Chris founded bitcrowd in 2010 as a rails company, since 2016, bitcrowd mainly works with elixir projects. Their open source elixir projects include https://github.com/bitcrowd/carbonite and https://github.com/bitcrowd/chromic_pdf.
When ChatGPT had its first coding interview with Chris, he was fascinated to encounter a new form of thinking and coding, reminiscent of his fascination with BASIC on his first computer at the age of 12.
Since then, he has been researching the opportunities, dangers, and influence of AI. bitcrowd, his Elixir consultancy, has built various ML projects since 2021.
When we call an LLM from an application, the result can be a gamble: will it follow the schema, include every required field, or even produce valid JSON? Today we usually validate after generation. If it fails, trigger another generation round that may still break.
There is an alternative: By reaching into the raw, unnormalised token scores (logits) during decoding, we can prune every token that violates a grammar we supply. The model literally cannot create invalid output; no retries, no patch-ups.
This logits-level gating was first published in 2016, yet it remains largely unknown outside a handful of research papers. I’ll surface the idea, show why it slipped under industry radar, and—most importantly—demonstrate how easily you can apply it today with Elixir’s Bumblebee, Nx, and the BEAM’s supervision strengths.

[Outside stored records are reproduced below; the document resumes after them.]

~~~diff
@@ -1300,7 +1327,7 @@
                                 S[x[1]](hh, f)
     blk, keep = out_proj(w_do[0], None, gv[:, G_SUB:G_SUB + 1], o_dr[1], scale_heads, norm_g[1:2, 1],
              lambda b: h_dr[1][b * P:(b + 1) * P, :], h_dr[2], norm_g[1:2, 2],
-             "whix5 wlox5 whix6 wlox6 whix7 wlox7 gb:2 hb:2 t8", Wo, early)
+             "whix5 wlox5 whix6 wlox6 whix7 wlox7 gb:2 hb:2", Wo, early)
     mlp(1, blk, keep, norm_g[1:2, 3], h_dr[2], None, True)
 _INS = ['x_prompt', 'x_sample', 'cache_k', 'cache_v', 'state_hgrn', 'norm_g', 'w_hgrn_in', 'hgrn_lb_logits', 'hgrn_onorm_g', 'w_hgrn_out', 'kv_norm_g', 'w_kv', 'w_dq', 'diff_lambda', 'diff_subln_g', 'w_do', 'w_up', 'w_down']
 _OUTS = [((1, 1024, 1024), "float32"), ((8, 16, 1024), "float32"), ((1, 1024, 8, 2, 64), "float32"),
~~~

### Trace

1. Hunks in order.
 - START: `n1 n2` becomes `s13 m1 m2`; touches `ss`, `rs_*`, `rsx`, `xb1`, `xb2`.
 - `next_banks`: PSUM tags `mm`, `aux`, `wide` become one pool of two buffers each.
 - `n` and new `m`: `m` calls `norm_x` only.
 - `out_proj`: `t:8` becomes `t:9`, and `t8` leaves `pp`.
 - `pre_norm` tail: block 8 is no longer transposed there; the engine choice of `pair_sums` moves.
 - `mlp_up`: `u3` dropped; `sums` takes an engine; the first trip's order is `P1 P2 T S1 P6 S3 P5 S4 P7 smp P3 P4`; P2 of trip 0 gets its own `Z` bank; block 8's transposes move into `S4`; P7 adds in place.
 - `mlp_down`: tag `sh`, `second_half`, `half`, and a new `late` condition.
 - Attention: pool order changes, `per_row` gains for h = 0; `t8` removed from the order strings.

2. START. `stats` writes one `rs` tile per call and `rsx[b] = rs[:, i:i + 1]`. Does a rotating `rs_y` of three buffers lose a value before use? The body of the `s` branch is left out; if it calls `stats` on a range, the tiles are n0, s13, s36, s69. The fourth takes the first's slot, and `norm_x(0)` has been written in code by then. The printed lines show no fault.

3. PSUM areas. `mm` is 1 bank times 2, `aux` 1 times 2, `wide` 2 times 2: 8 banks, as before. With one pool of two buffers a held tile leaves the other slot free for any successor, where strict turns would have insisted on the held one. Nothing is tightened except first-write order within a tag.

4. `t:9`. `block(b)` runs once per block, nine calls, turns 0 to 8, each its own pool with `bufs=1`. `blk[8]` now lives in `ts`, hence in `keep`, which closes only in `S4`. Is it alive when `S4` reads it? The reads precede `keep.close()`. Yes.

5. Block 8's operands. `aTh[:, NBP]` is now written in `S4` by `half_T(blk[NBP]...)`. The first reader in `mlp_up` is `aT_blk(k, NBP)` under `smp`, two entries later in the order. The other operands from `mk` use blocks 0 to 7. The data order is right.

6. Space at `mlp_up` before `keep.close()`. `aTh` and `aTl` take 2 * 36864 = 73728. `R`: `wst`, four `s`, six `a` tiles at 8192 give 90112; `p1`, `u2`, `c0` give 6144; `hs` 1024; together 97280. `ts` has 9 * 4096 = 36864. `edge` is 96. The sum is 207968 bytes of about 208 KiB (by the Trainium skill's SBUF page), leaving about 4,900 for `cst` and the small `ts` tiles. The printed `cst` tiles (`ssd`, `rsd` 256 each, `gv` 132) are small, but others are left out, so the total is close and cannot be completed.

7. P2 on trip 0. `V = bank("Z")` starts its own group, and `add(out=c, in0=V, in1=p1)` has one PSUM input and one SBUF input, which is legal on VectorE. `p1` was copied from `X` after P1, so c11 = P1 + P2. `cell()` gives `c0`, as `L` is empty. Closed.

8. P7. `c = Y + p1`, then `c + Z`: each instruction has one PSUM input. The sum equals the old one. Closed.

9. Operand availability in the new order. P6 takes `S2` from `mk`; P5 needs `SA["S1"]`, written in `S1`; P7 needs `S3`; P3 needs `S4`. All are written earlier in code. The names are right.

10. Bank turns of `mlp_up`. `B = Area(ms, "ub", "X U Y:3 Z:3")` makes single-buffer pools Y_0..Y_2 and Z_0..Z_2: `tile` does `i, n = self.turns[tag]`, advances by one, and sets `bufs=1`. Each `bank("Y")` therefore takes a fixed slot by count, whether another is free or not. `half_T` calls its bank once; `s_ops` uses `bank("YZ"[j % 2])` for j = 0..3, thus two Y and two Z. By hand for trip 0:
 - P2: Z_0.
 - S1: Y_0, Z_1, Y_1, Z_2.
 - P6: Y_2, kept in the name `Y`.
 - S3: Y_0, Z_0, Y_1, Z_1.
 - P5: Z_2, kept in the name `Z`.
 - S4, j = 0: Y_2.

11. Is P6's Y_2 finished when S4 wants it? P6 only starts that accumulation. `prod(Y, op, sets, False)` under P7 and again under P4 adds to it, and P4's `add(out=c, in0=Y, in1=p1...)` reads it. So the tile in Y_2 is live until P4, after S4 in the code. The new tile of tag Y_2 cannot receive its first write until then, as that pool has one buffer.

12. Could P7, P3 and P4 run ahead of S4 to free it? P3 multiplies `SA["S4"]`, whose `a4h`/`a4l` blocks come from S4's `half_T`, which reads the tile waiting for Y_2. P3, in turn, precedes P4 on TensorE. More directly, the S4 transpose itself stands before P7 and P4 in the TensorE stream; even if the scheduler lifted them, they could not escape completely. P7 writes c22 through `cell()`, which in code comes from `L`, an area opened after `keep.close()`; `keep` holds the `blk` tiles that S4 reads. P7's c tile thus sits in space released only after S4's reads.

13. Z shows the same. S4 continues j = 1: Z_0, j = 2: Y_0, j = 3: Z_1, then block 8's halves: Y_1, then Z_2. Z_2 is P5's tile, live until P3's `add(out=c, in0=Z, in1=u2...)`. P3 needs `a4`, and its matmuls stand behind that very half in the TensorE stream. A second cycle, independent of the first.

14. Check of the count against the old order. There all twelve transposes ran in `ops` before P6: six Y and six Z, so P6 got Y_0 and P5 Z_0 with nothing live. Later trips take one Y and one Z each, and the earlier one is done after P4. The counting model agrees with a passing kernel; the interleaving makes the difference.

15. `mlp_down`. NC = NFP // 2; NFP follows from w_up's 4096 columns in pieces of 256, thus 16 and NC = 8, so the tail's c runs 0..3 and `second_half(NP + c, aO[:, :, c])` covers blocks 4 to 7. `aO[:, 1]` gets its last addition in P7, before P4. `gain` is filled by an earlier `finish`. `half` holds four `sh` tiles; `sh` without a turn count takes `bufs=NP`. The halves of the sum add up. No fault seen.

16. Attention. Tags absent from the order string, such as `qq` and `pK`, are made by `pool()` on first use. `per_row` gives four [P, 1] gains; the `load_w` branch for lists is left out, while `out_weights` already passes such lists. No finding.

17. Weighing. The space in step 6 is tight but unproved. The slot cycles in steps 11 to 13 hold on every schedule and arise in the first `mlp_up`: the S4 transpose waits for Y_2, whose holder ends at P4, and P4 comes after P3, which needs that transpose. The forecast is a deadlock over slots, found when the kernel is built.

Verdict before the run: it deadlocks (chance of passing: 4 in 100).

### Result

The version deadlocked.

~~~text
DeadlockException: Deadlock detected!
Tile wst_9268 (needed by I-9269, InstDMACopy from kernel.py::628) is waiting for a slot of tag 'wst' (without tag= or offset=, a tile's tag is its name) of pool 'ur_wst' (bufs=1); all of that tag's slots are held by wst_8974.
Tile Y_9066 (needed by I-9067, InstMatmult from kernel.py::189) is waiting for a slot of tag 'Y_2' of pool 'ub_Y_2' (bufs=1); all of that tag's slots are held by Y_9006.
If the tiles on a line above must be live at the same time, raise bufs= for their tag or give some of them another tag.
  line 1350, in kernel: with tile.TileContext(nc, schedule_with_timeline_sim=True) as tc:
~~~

We will see how the technique makes small but critical tasks reliable —emitting strict JSON configs, creating test data, or generating Erlang term syntax—where unconstrained decoding would crumble.

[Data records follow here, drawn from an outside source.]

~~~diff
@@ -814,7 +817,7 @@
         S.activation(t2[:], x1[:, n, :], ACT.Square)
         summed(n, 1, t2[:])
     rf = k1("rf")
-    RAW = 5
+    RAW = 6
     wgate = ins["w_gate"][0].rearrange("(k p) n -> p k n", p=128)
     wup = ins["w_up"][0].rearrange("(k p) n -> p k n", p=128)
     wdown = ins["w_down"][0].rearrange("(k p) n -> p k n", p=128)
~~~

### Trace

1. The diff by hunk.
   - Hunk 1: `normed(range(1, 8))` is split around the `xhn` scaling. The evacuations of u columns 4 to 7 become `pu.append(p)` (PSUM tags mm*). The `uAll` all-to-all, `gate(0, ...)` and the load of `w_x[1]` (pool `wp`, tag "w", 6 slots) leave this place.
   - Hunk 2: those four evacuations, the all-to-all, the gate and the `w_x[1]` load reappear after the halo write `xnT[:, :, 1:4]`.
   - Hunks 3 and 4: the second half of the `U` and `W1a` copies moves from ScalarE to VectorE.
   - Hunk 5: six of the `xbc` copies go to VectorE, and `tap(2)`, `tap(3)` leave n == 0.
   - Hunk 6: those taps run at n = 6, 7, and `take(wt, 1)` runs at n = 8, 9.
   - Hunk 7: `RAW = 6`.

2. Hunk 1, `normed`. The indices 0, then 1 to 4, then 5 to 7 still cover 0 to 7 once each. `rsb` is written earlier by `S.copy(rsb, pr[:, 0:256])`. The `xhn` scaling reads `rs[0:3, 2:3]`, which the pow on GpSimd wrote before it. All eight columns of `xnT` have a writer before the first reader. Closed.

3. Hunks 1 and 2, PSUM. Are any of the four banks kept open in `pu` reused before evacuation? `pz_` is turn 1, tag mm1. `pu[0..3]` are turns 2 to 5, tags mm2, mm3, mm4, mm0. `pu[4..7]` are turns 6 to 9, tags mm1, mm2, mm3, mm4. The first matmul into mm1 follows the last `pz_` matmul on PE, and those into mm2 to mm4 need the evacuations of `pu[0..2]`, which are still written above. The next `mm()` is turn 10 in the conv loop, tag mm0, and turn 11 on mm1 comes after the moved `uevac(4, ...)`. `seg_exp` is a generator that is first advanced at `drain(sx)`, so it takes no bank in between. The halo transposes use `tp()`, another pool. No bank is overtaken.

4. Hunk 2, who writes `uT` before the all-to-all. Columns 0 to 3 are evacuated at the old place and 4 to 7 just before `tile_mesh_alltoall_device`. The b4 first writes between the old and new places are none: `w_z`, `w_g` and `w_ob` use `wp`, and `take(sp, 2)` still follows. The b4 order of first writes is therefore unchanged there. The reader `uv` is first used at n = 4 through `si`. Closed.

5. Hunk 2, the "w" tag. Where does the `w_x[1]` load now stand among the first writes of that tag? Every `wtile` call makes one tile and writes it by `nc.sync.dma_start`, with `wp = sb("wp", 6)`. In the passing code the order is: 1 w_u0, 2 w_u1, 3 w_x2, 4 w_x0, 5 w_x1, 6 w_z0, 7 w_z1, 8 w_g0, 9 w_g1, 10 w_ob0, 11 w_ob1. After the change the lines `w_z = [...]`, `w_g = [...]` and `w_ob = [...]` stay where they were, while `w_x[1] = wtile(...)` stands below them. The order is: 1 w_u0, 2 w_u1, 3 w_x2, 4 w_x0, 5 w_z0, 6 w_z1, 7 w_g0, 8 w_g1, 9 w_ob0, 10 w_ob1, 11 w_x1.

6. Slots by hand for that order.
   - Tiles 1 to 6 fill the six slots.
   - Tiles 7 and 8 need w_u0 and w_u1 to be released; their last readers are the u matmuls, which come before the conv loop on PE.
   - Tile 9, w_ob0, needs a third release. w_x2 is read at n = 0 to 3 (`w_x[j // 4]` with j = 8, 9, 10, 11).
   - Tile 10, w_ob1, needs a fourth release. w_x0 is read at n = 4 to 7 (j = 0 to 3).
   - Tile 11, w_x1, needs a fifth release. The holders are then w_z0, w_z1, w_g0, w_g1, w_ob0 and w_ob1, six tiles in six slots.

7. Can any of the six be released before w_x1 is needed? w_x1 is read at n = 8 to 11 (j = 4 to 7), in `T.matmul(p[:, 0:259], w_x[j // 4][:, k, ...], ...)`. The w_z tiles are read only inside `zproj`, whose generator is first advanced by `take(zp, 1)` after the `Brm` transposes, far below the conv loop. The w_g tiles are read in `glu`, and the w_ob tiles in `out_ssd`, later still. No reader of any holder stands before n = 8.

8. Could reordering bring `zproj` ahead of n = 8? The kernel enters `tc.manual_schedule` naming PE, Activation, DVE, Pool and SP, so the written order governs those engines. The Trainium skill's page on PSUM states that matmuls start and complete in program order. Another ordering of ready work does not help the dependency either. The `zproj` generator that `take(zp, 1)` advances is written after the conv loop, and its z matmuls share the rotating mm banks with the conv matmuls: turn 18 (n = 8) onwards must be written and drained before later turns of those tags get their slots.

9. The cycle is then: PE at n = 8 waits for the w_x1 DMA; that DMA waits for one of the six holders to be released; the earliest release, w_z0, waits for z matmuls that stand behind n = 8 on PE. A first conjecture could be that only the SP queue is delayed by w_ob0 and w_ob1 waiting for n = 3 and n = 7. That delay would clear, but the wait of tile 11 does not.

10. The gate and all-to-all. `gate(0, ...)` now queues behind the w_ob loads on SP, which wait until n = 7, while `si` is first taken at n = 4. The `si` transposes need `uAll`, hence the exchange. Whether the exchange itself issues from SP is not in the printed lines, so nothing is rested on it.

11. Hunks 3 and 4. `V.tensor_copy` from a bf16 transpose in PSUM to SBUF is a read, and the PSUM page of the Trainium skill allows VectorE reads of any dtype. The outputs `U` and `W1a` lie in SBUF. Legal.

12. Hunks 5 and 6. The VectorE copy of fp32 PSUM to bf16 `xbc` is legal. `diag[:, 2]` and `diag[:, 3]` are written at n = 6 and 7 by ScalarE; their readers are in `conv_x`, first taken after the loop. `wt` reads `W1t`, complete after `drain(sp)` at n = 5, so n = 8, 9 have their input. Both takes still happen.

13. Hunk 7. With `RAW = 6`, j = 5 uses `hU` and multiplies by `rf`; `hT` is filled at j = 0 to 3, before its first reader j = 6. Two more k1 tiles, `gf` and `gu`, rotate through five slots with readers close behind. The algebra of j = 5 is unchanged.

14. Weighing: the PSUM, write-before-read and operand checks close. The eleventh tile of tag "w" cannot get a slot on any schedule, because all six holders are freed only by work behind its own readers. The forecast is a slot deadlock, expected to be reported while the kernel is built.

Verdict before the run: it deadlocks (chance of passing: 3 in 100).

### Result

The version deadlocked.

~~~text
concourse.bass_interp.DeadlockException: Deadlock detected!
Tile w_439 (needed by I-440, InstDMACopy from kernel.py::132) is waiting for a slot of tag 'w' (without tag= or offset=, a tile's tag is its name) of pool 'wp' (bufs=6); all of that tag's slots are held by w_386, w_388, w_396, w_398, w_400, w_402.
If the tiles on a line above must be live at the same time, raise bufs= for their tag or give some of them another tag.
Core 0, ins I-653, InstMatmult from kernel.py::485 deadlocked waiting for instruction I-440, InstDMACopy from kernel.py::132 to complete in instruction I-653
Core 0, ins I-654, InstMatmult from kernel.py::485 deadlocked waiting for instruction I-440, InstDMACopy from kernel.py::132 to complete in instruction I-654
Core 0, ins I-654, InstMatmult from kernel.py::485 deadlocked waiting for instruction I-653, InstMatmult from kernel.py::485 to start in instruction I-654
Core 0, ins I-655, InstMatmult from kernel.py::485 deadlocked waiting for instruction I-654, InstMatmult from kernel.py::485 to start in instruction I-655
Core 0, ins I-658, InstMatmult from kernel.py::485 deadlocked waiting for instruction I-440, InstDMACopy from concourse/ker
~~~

You’ll leave knowing how to wire grammar constraints into Bumblebee, eliminate brittle post-processing, and ship more reliable, safer Elixir systems.
Key Takeaways:
Built-in guardrails: By filtering tokens at decode time, the model simply can’t stray from your grammar or schema.
Good-bye, retry loop: No more validate-and-regenerate cycles—latency drops and errors disappear.
Hidden gem: The approach has been around since 2016, but few teams have discovered it (until now!).
Easy on the BEAM: Bumblebee and Nx give Elixir developers everything needed to plug grammar constraints straight into their pipelines.
Real-world wins: Perfect for tasks where the output can be described by a grammar or schema.
Target Audience:
Elixir & BEAM developers who already build services and want tighter control over LLM output.
Backend engineers concerned about reliability or security.
Machine-learning practitioners exploring practical inference tricks beyond basic temperature / top-k sampling.
Tech leads / architects evaluating where structured generation can reduce post-processing and failure handling.